Before we can start copying data, we need to create the Azure Data Lake Storage Account to copy data into. Go to the Azure Portal and navigate to the Create Storage Account page.

Under Basics, choose the same resource group and region you used while creating your Azure Data Factory. Give your storage account a unique name, I chose cathrinewdatalake. To keep costs down for these demos, choose Standard performance and change redundancy to Locally-redundant storage (LRS).

Under Advanced, under Data Lake Storage Gen2, select enable hierarchical namespace. This is what turns your storage account a data lake instead of a regular blob storage account.

Screenshot of the Create Storage Account summary page, with Hierarchical Namespace Enabled for the Azure Data Lake Storage Account

Download and Install Azure Storage Explorer

I also recommend downloading and installing Azure Storage Explorer. It’s completely free! You can view the content of your storage accounts in the browser, but I much prefer using Azure Storage Explorer.

Oh, and, it looks nice 🤩

Screenshot of Azure Storage Explorer, showing the Storage Account we have created

Ok. Finally! Are you ready to copy some data?

Copy Data Tool

In this example, we are going to copy the themes.csv file from Rebrickable into a blob container called lego in our Azure Data Lake Storage Account.

From the Azure Data Factory Home page, click Ingest:

Screenshot of the Home page in Azure Data Factory with the Ingest task highlighted

This opens the Copy Data Tool. Let’s walk through each step!

1. Properties

On the Properties page, choose the built-in copy task. This will create a single pipeline. (The other option, metadata-driven copy task, was released in July 2021. It will create a full, dynamic, metadata-driven framework. You may want to return to this after finishing this series, but for now we will start with a single pipeline.) Keep the default run once now option:

Screenshot of the Copy Data Tool step 1, the Properties page

Click next to move on to the Source properties.

2. Source

On the source dataset page, choose HTTP from the source type dropdown, then click create new connection:

Screenshot of the Copy Data Tool step 2a, the source dataset page

Give the linked service a name and description, and use the base URL https://cdn.rebrickable.com/media/downloads/. (You can find this URL by inspecting the links on rebrickable.com/downloads. Keep the last slash.) Change authentication type to anonymous. Click create:

Screenshot of the New Linked Service pane with the properties filled out
I chose the name HTTP_Rebrickable because I like to prefix my linked services with the connection type.

The linked service has now been created, yay! Since we specified the base URL in the Linked Service, we only have to specify the file name themes.csv.gz in the relative URL. Keep the other default options. Click next:

Screenshot of the Copy Data Tool step 2a, the source dataset page with the properties filled out

On the source configuration page, we have to specify the file format settings. We can click on detect text format and preview data, but at this point nothing really makes sense…

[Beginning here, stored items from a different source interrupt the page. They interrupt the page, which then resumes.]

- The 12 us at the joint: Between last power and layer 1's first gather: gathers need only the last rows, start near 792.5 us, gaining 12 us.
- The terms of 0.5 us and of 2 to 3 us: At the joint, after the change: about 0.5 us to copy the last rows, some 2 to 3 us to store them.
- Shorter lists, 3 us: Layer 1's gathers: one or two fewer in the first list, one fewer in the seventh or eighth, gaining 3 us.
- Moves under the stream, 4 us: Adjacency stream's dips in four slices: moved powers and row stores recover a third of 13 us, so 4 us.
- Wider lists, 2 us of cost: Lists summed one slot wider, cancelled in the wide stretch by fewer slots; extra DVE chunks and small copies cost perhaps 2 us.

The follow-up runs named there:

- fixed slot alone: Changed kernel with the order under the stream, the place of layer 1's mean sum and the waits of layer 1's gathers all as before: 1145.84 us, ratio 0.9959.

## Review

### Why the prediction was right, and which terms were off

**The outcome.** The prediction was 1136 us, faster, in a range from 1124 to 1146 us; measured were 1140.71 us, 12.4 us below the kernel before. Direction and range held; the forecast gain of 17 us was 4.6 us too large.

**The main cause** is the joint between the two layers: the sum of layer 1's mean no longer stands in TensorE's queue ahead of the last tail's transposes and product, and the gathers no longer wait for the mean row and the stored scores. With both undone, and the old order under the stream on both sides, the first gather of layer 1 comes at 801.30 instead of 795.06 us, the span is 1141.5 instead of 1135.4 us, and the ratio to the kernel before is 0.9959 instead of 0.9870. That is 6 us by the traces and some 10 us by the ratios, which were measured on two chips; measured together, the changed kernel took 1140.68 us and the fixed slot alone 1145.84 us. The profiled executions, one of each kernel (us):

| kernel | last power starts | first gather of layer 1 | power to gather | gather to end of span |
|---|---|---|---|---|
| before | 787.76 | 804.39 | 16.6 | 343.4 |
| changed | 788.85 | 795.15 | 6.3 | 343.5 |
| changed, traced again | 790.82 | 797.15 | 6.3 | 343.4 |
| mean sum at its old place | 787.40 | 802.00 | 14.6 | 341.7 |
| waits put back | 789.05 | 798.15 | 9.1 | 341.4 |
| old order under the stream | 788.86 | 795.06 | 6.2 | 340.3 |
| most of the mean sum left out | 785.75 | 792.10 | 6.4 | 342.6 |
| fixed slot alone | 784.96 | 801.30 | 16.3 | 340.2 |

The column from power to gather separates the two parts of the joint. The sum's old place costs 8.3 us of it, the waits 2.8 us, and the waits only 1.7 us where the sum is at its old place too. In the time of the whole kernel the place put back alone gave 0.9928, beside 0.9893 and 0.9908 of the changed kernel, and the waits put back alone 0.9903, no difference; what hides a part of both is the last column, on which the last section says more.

Screenshot of the Copy Data Tool step 2b, the file format settings
Screenshot of the Copy Data Tool step 2b, previewing the data

Let’s fix that! Select first row as header, change the compression type to gzip, and set the compression level to optimal. Click preview data again. Tadaaa! Magic! We can now preview the data inside the gzipped file without having to download or unzip it manually! Amazing 🤩

Screenshot of the Copy Data Tool step 2b, the file format settings with the correct settings configured
Screenshot of the Copy Data Tool step 2b, previewing the data with the correct settings configured

Click next to move on to the Target properties.

3. Target

On the target dataset page, choose Azure Data Lake Storage Gen2 from the target type dropdown, then click create new connection:

Screenshot of the Copy Data Tool step 3a, the target dataset page

Give the linked service a name and description. Select your storage account name from the dropdown list. Click create:

Screenshot of the New Linked Service pane with the properties filled out
I chose the name ADLS_cathrinewdatalake, because I like to prefix my linked services with the connection type.

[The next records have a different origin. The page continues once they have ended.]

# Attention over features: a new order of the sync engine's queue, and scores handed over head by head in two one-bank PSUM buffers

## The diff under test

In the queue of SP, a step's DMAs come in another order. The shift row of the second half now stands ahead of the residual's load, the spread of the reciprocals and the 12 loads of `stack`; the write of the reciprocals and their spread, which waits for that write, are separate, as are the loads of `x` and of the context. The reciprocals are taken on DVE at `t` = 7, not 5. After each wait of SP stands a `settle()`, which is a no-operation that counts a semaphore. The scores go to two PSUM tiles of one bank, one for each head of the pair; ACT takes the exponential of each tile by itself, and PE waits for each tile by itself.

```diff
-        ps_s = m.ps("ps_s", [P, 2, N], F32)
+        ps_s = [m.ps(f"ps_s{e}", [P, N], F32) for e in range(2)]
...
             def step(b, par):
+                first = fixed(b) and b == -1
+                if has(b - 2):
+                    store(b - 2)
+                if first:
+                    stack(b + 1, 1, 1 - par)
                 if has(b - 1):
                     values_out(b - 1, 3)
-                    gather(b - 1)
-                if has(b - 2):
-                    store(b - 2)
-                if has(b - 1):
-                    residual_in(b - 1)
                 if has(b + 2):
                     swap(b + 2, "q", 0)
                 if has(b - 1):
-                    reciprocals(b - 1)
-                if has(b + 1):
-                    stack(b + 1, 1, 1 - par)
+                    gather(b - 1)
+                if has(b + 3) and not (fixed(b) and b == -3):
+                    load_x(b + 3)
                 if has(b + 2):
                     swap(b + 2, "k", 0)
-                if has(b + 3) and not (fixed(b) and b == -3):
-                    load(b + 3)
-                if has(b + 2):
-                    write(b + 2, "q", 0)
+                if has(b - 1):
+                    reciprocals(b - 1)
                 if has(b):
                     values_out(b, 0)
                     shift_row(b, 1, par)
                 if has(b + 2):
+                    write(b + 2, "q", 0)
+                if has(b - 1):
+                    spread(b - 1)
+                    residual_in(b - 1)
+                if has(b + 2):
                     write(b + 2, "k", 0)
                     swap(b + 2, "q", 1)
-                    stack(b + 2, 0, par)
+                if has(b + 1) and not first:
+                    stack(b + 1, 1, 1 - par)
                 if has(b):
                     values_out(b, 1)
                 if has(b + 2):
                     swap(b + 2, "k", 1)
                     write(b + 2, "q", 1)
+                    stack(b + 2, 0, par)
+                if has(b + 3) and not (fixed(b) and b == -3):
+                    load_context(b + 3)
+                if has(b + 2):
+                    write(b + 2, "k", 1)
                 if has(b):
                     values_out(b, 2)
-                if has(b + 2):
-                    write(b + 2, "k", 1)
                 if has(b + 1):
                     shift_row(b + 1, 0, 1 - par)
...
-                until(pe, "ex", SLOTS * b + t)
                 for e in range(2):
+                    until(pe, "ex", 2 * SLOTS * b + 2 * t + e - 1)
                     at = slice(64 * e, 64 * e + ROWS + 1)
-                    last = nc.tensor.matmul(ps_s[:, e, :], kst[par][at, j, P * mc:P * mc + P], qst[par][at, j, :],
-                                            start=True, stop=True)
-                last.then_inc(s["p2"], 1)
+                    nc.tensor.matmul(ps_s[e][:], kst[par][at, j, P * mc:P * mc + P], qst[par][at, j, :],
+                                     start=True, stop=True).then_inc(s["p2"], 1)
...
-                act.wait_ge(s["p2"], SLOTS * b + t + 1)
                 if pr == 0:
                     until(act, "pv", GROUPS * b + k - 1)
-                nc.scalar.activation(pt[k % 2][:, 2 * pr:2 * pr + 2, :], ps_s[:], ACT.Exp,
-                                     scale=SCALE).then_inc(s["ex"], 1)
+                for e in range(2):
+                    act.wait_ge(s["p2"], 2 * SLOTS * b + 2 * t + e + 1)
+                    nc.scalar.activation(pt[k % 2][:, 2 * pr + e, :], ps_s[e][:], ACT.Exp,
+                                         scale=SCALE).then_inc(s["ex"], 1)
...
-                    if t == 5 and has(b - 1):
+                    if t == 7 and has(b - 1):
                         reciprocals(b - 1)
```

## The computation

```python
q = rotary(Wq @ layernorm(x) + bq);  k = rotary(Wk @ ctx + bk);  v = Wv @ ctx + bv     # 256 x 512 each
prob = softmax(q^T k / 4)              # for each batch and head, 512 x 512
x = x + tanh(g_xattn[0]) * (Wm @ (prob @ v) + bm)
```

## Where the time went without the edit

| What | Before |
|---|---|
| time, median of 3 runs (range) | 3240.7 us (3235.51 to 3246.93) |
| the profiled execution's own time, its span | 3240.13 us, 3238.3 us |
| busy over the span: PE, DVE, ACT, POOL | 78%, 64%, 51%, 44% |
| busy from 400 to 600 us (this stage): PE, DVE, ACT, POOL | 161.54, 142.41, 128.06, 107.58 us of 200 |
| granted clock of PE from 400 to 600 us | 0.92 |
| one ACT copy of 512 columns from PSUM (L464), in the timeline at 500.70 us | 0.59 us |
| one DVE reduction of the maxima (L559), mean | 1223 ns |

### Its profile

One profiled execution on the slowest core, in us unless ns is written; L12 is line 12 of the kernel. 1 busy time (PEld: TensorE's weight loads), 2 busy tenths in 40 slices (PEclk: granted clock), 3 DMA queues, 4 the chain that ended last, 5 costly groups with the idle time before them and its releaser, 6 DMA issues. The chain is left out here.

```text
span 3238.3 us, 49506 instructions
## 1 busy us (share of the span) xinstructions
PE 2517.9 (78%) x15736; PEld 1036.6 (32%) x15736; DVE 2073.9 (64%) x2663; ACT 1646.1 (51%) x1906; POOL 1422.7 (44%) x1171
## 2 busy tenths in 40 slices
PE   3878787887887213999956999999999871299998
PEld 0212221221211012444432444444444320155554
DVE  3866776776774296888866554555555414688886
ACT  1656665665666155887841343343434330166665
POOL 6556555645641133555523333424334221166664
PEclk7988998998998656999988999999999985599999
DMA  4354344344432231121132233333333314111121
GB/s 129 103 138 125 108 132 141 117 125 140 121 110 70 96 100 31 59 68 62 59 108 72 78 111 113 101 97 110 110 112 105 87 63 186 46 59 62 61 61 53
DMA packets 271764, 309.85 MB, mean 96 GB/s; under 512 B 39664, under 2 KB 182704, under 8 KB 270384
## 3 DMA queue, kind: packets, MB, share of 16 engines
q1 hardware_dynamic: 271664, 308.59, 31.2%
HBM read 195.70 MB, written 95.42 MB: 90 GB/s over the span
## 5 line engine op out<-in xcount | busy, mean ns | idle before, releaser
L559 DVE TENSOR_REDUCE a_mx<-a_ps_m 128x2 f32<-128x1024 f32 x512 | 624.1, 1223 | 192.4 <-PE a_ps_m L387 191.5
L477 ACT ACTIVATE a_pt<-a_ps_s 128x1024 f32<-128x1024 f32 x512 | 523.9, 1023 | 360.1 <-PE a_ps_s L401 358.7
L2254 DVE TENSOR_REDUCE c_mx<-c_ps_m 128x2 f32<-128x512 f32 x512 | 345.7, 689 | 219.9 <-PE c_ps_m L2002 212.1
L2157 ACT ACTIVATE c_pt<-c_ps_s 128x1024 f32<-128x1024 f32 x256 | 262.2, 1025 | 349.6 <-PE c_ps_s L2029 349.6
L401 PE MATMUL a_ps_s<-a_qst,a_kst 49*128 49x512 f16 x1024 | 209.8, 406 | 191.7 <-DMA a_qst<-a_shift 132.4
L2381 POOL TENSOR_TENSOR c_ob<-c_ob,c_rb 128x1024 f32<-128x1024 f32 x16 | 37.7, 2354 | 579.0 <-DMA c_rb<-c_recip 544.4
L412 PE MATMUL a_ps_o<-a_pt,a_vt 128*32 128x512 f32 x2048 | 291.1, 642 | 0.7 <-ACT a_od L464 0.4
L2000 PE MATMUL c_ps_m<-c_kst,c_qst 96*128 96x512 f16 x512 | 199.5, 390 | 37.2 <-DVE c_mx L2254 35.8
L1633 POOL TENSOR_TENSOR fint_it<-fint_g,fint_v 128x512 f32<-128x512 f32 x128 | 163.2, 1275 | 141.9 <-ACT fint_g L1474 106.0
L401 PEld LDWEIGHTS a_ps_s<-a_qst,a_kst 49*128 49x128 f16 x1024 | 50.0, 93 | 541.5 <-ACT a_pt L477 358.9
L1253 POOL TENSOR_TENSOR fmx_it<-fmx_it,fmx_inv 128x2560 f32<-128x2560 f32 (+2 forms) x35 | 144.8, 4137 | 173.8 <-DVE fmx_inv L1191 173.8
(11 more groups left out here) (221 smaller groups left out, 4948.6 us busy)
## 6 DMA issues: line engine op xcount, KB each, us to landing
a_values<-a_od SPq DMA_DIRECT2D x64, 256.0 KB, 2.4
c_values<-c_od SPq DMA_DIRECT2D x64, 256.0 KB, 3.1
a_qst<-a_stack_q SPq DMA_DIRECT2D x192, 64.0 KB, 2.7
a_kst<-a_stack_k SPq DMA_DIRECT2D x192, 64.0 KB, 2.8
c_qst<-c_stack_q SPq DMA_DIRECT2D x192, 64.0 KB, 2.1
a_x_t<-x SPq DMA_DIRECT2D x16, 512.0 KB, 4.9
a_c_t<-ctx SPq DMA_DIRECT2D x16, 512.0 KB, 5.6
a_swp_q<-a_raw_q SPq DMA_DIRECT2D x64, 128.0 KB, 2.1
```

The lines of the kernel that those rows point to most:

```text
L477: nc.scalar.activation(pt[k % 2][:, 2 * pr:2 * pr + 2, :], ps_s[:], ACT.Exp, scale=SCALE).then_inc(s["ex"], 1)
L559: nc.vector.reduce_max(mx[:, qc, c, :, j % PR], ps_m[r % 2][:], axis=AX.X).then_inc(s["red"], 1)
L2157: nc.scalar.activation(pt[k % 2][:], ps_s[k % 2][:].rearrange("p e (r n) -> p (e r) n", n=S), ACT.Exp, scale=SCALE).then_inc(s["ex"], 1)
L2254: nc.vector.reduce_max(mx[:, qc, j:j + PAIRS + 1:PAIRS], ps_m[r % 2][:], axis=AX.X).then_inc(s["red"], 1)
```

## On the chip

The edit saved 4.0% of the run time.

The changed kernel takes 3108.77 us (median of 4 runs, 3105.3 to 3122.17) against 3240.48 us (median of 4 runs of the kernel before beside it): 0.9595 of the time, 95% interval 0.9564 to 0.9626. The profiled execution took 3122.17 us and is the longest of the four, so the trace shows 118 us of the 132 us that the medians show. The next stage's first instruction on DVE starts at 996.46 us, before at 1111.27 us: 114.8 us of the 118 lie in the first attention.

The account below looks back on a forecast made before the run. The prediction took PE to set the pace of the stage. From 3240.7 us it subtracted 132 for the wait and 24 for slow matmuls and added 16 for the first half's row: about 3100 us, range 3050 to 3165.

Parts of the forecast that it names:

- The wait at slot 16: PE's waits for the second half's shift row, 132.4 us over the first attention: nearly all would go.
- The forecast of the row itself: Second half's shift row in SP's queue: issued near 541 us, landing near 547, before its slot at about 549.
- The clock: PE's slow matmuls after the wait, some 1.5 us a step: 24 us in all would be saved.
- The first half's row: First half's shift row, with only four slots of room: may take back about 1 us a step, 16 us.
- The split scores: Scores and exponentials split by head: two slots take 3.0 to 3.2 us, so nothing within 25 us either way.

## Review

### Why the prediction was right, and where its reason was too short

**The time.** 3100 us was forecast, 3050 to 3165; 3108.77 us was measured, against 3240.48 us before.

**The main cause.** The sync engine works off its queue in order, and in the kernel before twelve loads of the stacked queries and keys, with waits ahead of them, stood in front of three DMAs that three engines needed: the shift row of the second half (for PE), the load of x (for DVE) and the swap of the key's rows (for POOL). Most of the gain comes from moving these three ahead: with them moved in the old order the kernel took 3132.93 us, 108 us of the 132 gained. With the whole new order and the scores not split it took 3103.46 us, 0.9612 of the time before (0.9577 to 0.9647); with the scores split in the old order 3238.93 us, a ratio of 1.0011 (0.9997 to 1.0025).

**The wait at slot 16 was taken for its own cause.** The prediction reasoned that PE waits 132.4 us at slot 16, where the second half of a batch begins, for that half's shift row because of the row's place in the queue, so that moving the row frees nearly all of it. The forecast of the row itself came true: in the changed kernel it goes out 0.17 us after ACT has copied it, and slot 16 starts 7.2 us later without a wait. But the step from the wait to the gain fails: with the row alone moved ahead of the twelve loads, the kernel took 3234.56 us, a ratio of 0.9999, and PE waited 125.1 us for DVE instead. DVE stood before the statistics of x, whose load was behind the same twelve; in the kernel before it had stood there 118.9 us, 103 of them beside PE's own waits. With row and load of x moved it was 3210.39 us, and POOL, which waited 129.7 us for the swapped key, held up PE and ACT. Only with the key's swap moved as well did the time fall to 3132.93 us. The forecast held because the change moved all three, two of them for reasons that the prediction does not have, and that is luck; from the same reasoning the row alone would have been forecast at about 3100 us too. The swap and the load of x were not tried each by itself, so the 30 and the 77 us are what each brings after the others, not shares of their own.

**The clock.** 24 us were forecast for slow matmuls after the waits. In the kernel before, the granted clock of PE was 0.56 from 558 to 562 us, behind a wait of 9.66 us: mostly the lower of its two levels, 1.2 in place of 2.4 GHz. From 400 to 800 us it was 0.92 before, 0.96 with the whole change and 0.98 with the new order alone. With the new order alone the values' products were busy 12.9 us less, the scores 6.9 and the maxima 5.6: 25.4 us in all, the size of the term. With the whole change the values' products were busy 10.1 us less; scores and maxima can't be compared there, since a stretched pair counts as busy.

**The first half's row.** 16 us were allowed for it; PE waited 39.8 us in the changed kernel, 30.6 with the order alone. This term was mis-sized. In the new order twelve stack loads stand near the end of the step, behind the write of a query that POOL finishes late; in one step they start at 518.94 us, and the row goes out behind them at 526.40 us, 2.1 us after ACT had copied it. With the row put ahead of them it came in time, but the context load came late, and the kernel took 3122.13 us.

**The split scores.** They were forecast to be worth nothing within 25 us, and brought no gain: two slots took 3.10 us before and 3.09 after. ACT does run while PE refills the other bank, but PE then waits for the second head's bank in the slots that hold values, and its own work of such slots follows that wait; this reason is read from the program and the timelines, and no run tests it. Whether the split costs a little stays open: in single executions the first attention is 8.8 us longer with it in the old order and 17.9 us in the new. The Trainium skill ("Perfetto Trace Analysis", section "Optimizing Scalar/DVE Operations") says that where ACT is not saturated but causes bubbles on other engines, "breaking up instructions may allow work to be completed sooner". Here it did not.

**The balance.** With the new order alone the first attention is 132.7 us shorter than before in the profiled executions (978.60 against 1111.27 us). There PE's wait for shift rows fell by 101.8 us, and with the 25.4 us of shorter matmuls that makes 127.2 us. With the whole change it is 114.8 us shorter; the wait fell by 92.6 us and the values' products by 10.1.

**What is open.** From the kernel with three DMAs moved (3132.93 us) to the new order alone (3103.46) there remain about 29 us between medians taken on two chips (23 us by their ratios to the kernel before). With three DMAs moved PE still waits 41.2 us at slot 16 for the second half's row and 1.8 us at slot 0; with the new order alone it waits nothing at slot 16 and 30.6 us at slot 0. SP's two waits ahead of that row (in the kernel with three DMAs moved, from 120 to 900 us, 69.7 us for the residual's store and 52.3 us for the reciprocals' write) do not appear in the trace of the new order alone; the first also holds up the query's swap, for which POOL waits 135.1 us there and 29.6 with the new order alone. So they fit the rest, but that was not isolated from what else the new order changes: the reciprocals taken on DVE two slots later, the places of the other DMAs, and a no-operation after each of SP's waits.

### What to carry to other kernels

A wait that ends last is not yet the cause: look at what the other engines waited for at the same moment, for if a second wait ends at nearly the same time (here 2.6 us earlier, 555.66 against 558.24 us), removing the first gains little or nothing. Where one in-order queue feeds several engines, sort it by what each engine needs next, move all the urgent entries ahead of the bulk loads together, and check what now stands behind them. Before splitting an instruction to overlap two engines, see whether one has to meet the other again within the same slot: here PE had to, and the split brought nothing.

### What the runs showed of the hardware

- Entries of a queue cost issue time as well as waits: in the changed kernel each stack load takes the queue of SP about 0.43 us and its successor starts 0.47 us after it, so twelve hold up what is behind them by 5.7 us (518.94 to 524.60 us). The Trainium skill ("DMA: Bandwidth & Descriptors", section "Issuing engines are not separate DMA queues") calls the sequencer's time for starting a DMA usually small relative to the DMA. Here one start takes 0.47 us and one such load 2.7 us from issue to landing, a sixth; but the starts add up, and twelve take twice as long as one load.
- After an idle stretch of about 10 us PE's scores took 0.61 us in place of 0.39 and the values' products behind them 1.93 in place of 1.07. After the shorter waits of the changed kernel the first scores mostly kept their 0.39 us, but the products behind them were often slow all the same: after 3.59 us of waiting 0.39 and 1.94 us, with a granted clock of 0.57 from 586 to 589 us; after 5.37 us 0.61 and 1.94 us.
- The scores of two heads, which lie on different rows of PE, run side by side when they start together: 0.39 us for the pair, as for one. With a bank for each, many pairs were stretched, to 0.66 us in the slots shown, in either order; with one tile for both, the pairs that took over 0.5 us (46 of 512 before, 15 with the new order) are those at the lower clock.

The second linked service has now been created, yay! Specify lego as the folder path, and themes.parquet as the file name. Keep the other default options. Click next:

Screenshot of the Copy Data Tool step 3b, the target configuration page

Verify that the file format is automatically set to Parquet after specifying .parquet as the file name in the previous step:

Screenshot of the Copy Data Tool step 3b, the target configuration page showing the file format settings

Click next to move on to the Settings.

4. Settings

On the Settings page, we will name our pipeline and configure fault tolerance and logging settings. This is another part that feels like magic. By changing a setting, we can enable automatic handling and logging of rows with errors. Whaaat! 😁 In SQL Server Integration Services (SSIS), this had to be handled manually. In Azure Data Factory, you literally just enable it and specify the settings. MAGIC! 🥳

Give the pipeline a name. Change the fault tolerance to skip incompatible rows and enable logging. Specify lego/errors/themes as the folder path:

Screenshot of the Copy Data Tool step 4, the settings page, configured to skip and log incompatible rows

Click next to move on to Review and Finish.

5. Review and Finish

On the Review page, you will see a pretty graphic illustrating that you are copying data from an HTTP source to an Azure Data Lake Storage Gen2 target:

Screenshot of the Copy Data Tool step 5, the review page

The dataset names have been given a generic name with a random suffix. Click on Edit next to each of them and give them more appropriate names. Remember to click Save:

Screenshot of the Copy Data Tool step 5, the review page while editing the dataset names

Click next to move on to Deployment.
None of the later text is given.